## TASK DIRECTIONS:
Of the material below, only the lines from the line containing "- the size of" down to the line containing "- TensorE's work" belong in the answer, written out exactly.

## GIVEN RECORDS:
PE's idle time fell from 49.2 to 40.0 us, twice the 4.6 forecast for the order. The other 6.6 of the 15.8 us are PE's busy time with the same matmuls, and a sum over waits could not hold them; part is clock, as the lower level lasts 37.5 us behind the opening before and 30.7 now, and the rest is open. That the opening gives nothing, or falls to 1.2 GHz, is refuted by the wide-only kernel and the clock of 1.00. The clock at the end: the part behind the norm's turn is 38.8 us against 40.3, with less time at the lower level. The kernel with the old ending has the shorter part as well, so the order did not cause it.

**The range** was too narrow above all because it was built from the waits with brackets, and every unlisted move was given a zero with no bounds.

...

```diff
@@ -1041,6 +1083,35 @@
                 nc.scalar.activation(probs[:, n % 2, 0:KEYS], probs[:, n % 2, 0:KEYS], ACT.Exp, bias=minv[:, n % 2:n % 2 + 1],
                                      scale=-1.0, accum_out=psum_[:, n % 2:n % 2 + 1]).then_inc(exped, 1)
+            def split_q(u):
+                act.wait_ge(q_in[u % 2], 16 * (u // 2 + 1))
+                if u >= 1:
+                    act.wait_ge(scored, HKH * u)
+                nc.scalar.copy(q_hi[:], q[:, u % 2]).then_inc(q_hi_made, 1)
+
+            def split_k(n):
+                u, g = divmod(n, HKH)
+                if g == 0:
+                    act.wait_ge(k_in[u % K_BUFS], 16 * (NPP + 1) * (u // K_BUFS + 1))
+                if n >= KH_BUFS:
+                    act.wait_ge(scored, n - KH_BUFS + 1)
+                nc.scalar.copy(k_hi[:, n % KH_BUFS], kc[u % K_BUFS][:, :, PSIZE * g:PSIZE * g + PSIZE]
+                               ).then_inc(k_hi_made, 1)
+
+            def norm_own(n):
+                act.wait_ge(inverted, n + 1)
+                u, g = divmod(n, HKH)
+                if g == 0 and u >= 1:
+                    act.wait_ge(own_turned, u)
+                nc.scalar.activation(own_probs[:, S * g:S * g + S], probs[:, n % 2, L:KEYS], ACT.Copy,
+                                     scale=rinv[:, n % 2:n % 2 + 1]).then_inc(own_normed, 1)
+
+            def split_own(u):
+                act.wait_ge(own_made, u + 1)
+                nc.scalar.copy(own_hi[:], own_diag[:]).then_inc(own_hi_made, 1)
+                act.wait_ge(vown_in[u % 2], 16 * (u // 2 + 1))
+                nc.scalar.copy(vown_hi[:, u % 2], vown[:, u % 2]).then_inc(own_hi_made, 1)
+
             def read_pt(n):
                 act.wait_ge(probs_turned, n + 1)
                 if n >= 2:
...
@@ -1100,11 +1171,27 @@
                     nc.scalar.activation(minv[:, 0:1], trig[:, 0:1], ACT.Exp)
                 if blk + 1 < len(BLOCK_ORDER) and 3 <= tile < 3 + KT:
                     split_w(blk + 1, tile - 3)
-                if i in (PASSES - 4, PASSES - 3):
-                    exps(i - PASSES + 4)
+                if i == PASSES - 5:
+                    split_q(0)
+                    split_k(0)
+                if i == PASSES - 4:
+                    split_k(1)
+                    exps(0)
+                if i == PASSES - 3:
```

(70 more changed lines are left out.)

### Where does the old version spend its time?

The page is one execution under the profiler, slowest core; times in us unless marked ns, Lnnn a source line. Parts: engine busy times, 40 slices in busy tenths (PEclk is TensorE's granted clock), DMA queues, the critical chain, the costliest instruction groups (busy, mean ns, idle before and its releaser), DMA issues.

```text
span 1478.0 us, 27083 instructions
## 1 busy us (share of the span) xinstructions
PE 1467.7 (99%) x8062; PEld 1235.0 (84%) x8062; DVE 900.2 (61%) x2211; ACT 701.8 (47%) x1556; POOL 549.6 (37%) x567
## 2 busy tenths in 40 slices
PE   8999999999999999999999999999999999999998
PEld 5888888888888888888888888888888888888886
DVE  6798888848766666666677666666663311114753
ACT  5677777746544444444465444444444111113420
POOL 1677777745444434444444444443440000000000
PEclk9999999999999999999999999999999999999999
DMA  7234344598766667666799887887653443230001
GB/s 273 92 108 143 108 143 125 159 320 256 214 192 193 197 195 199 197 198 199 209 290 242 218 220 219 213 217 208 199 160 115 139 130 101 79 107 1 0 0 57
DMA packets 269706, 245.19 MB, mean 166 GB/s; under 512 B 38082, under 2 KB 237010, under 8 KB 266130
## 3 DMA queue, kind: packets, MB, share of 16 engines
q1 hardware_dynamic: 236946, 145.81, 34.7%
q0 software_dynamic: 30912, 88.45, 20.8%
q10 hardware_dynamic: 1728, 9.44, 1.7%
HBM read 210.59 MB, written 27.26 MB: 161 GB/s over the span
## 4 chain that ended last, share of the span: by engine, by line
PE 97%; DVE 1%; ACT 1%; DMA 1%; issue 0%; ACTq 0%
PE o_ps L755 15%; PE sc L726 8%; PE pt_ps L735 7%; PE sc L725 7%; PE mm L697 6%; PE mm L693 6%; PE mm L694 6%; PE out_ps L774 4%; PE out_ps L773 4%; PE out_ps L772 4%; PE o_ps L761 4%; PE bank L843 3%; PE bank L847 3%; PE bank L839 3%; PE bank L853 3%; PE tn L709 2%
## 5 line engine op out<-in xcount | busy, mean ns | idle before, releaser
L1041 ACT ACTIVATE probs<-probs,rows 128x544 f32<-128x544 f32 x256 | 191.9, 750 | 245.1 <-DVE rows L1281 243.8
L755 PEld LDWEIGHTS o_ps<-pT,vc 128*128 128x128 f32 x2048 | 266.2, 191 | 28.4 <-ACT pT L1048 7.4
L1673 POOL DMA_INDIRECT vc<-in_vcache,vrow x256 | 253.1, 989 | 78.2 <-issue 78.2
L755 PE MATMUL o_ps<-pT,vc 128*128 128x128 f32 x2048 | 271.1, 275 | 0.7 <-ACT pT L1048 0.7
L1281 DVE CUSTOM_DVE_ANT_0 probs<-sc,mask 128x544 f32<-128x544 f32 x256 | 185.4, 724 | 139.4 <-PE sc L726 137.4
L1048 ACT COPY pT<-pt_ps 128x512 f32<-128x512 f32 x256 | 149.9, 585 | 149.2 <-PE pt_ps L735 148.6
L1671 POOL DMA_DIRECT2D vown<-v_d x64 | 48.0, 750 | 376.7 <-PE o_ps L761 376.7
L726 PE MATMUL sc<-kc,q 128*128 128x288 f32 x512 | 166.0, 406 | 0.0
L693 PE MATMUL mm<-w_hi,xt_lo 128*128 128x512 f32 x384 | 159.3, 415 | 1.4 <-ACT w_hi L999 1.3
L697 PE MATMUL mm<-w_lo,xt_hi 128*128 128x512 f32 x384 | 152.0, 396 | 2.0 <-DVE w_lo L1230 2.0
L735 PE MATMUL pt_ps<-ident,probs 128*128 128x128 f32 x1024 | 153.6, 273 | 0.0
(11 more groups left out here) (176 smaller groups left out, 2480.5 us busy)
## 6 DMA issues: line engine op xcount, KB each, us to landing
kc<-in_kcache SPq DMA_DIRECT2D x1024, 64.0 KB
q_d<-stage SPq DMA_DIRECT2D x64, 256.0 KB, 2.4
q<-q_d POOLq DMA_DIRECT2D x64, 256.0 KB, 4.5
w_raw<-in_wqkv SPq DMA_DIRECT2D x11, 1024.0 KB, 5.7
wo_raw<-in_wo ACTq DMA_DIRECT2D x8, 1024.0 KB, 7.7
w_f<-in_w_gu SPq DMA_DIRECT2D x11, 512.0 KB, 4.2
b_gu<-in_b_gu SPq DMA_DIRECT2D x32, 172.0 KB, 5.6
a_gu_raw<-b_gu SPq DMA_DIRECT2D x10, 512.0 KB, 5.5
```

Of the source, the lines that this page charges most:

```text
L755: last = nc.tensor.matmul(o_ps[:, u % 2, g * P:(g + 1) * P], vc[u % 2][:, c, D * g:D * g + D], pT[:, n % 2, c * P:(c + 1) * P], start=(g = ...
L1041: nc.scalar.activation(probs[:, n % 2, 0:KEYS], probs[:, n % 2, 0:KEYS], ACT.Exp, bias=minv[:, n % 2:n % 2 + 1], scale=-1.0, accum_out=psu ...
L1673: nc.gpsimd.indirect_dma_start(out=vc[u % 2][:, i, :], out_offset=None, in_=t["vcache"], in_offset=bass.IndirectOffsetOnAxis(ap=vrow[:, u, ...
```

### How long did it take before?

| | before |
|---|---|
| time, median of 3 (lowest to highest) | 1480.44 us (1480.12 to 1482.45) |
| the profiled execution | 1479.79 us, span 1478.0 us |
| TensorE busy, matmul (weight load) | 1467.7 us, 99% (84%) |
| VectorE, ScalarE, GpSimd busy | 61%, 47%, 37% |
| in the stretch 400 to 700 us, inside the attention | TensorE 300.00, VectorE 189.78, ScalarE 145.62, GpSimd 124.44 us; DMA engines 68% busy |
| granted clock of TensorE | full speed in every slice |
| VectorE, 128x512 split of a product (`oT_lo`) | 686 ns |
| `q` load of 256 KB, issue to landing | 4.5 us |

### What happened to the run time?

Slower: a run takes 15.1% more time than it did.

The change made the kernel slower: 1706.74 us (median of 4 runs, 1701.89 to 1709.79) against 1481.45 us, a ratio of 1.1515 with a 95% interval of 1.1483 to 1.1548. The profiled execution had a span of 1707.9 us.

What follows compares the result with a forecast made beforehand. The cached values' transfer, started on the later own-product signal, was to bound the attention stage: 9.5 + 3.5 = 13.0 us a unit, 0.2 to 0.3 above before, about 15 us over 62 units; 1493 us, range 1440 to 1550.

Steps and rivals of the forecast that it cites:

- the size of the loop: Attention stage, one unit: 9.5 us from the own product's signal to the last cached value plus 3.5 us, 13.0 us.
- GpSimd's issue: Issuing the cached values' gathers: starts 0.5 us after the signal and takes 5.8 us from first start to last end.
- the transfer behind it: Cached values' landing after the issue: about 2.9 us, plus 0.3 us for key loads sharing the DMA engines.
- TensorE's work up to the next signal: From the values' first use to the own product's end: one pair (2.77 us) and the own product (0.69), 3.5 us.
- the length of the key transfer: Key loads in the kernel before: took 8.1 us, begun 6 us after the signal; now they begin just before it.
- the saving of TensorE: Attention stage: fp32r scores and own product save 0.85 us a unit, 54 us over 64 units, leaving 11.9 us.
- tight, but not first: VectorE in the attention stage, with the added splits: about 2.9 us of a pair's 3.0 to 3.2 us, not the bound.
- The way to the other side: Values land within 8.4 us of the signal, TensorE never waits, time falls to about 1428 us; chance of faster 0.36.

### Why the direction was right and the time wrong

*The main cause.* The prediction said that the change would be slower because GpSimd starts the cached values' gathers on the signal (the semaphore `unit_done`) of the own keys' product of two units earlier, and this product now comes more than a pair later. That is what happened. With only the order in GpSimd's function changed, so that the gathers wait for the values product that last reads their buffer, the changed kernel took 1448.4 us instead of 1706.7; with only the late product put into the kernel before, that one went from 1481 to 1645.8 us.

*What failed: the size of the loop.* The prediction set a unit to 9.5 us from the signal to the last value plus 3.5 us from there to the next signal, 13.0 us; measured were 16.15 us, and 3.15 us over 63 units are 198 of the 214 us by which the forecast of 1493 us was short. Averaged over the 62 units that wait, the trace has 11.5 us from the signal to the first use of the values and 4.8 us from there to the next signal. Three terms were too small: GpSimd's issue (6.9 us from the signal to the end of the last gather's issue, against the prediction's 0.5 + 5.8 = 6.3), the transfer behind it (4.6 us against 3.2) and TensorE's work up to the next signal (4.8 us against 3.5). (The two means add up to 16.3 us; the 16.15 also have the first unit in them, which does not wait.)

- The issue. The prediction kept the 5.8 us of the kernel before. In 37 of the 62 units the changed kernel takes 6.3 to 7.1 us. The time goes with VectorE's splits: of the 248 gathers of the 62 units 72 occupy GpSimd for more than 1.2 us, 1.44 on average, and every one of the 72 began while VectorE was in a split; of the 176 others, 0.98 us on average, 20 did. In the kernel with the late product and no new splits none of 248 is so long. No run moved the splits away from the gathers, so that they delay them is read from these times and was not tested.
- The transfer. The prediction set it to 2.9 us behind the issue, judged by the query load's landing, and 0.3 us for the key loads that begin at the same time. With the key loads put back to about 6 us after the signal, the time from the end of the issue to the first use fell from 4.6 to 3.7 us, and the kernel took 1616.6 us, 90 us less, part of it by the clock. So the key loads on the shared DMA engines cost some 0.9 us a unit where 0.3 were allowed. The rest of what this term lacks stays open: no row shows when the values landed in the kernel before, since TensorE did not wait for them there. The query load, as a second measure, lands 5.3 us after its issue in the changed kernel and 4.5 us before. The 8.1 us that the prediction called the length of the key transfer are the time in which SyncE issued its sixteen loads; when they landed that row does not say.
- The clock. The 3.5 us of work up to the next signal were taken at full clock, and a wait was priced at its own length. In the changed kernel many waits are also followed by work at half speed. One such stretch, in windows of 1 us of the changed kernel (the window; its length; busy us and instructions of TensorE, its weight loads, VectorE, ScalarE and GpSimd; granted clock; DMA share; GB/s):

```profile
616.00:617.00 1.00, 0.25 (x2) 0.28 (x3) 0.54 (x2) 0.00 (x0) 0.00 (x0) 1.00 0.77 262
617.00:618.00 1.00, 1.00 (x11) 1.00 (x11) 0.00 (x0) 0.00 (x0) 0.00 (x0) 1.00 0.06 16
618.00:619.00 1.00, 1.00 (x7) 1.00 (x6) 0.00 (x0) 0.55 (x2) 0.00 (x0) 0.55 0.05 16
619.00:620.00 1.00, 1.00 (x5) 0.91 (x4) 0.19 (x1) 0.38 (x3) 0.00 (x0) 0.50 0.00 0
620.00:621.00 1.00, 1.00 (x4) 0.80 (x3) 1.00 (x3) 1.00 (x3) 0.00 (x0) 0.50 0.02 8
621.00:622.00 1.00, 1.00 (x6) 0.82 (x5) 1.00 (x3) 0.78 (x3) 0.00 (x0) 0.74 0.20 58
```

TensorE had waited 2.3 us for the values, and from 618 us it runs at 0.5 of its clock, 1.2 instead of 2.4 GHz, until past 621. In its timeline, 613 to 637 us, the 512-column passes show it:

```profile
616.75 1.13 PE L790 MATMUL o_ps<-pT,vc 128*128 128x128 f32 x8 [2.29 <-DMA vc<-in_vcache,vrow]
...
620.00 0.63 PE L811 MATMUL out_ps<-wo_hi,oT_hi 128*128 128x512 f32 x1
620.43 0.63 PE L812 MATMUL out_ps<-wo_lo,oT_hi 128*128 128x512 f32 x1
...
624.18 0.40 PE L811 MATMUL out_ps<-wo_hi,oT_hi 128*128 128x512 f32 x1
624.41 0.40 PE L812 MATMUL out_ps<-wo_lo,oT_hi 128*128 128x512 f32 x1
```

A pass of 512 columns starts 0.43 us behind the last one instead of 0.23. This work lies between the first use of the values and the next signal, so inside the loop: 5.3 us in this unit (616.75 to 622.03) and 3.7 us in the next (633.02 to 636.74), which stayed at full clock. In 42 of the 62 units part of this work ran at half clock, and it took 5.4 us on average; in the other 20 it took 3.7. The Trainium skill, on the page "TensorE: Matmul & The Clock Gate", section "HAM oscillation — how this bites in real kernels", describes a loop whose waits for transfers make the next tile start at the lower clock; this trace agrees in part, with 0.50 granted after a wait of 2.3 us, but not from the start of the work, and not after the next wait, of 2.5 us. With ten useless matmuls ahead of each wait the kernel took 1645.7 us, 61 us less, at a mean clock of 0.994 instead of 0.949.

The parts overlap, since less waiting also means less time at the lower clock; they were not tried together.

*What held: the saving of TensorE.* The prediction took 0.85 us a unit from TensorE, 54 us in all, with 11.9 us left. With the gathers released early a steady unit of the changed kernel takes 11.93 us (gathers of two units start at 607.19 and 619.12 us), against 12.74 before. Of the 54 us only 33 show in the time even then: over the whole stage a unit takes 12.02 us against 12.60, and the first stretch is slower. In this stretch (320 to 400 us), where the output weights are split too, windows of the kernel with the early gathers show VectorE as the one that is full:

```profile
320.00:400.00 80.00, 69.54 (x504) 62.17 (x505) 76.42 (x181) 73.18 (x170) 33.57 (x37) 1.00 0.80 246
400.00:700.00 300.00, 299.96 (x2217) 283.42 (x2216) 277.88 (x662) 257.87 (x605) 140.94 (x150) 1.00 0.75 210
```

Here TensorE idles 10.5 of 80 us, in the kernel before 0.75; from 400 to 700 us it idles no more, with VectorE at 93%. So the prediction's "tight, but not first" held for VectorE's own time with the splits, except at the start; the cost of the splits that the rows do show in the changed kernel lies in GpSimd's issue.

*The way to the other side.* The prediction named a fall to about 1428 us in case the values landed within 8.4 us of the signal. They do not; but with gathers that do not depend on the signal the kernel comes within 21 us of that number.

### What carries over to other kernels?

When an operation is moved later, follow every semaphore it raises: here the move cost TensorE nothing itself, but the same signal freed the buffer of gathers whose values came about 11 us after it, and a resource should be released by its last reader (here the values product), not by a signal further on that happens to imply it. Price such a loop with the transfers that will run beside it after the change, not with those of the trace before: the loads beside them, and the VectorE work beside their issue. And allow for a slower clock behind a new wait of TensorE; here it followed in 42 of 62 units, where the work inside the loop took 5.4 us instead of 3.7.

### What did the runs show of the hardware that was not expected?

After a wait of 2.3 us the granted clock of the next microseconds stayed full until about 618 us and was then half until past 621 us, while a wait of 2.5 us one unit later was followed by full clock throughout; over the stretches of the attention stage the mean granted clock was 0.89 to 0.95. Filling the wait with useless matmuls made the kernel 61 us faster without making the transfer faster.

## SOLVED EXERCISE:
- the size of the loop: Attention stage, one unit: 9.5 us from the own product's signal to the last cached value plus 3.5 us, 13.0 us.
- GpSimd's issue: Issuing the cached values' gathers: starts 0.5 us after the signal and takes 5.8 us from first start to last end.
- the transfer behind it: Cached values' landing after the issue: about 2.9 us, plus 0.3 us for key loads sharing the DMA engines.
- TensorE's work up to the next signal: From the values' first use to the own product's end: one pair (2.77 us) and the own product (0.69), 3.5 us.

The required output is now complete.